Set down the line containing "- GpSimd's drain" and every line that follows it in the listing below, exactly as written and with nothing added.
=======
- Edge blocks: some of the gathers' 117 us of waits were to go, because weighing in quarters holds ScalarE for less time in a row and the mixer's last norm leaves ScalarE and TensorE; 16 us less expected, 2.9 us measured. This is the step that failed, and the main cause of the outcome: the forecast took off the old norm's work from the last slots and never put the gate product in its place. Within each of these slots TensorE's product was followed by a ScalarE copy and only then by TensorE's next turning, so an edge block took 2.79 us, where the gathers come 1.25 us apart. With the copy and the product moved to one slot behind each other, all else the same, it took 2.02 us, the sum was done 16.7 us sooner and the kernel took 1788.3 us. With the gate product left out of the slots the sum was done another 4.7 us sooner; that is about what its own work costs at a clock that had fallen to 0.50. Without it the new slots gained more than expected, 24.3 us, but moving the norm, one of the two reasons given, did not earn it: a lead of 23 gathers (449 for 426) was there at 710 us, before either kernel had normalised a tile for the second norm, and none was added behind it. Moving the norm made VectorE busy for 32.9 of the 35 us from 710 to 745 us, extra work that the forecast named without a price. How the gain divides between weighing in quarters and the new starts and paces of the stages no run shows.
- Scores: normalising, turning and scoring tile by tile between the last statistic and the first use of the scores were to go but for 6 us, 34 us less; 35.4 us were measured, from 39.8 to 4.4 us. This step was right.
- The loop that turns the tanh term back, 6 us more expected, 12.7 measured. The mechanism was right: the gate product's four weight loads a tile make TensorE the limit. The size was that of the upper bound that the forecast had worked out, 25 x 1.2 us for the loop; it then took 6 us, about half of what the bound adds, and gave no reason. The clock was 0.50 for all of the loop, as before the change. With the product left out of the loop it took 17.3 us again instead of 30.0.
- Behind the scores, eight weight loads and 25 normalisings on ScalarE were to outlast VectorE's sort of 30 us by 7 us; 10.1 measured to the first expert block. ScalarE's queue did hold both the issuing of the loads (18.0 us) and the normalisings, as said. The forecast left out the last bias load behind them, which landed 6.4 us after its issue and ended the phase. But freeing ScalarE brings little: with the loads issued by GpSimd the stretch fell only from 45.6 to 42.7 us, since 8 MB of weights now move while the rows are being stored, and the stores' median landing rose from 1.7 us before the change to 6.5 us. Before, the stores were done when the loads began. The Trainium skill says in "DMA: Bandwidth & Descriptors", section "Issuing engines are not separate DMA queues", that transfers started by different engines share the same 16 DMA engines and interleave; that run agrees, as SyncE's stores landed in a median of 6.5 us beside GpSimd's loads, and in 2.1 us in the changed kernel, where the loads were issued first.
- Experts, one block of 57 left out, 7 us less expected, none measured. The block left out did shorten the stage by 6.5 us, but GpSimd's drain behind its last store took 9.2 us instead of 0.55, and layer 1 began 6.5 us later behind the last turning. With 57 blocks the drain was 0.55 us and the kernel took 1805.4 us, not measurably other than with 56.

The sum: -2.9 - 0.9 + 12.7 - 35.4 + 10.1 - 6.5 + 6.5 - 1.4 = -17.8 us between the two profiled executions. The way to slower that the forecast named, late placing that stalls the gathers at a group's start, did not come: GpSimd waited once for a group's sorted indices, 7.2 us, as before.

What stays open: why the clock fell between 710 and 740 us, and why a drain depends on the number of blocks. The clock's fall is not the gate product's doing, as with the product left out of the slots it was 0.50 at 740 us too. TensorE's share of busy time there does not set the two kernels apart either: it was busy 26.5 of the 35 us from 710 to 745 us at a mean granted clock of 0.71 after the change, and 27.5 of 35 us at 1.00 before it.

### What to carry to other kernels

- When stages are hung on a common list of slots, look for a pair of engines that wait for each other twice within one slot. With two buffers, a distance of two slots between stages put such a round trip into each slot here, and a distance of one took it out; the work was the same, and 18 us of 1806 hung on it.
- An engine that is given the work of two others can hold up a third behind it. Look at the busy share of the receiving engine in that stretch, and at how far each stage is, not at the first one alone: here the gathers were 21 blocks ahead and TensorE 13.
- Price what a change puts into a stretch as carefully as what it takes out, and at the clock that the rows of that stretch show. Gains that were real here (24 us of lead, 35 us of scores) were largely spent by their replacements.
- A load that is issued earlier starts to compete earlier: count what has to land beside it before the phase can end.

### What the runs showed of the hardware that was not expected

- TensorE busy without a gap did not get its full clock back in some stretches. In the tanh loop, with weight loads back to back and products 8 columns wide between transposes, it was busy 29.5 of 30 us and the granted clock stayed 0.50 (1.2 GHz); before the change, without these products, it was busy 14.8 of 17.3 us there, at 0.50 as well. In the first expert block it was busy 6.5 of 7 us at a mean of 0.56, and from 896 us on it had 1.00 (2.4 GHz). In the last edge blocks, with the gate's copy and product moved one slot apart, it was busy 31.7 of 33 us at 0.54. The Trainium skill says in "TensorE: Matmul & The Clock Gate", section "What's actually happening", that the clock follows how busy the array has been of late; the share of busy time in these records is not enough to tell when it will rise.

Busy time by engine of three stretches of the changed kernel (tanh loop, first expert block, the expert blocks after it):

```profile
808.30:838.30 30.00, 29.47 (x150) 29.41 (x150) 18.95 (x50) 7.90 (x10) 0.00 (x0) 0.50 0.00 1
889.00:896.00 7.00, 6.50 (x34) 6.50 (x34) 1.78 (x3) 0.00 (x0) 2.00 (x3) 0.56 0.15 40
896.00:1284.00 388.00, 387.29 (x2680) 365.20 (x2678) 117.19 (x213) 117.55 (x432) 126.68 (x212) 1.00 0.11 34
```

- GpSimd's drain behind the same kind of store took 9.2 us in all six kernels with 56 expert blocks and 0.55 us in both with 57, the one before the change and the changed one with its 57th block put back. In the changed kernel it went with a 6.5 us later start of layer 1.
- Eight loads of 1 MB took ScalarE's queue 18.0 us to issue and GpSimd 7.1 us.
=======
= Solution for this exercise =
- GpSimd's drain behind the same kind of store took 9.2 us in all six kernels with 56 expert blocks and 0.55 us in both with 57, the one before the change and the changed one with its 57th block put back. In the changed kernel it went with a 6.5 us later start of layer 1.
- Eight loads of 1 MB took ScalarE's queue 18.0 us to issue and GpSimd 7.1 us.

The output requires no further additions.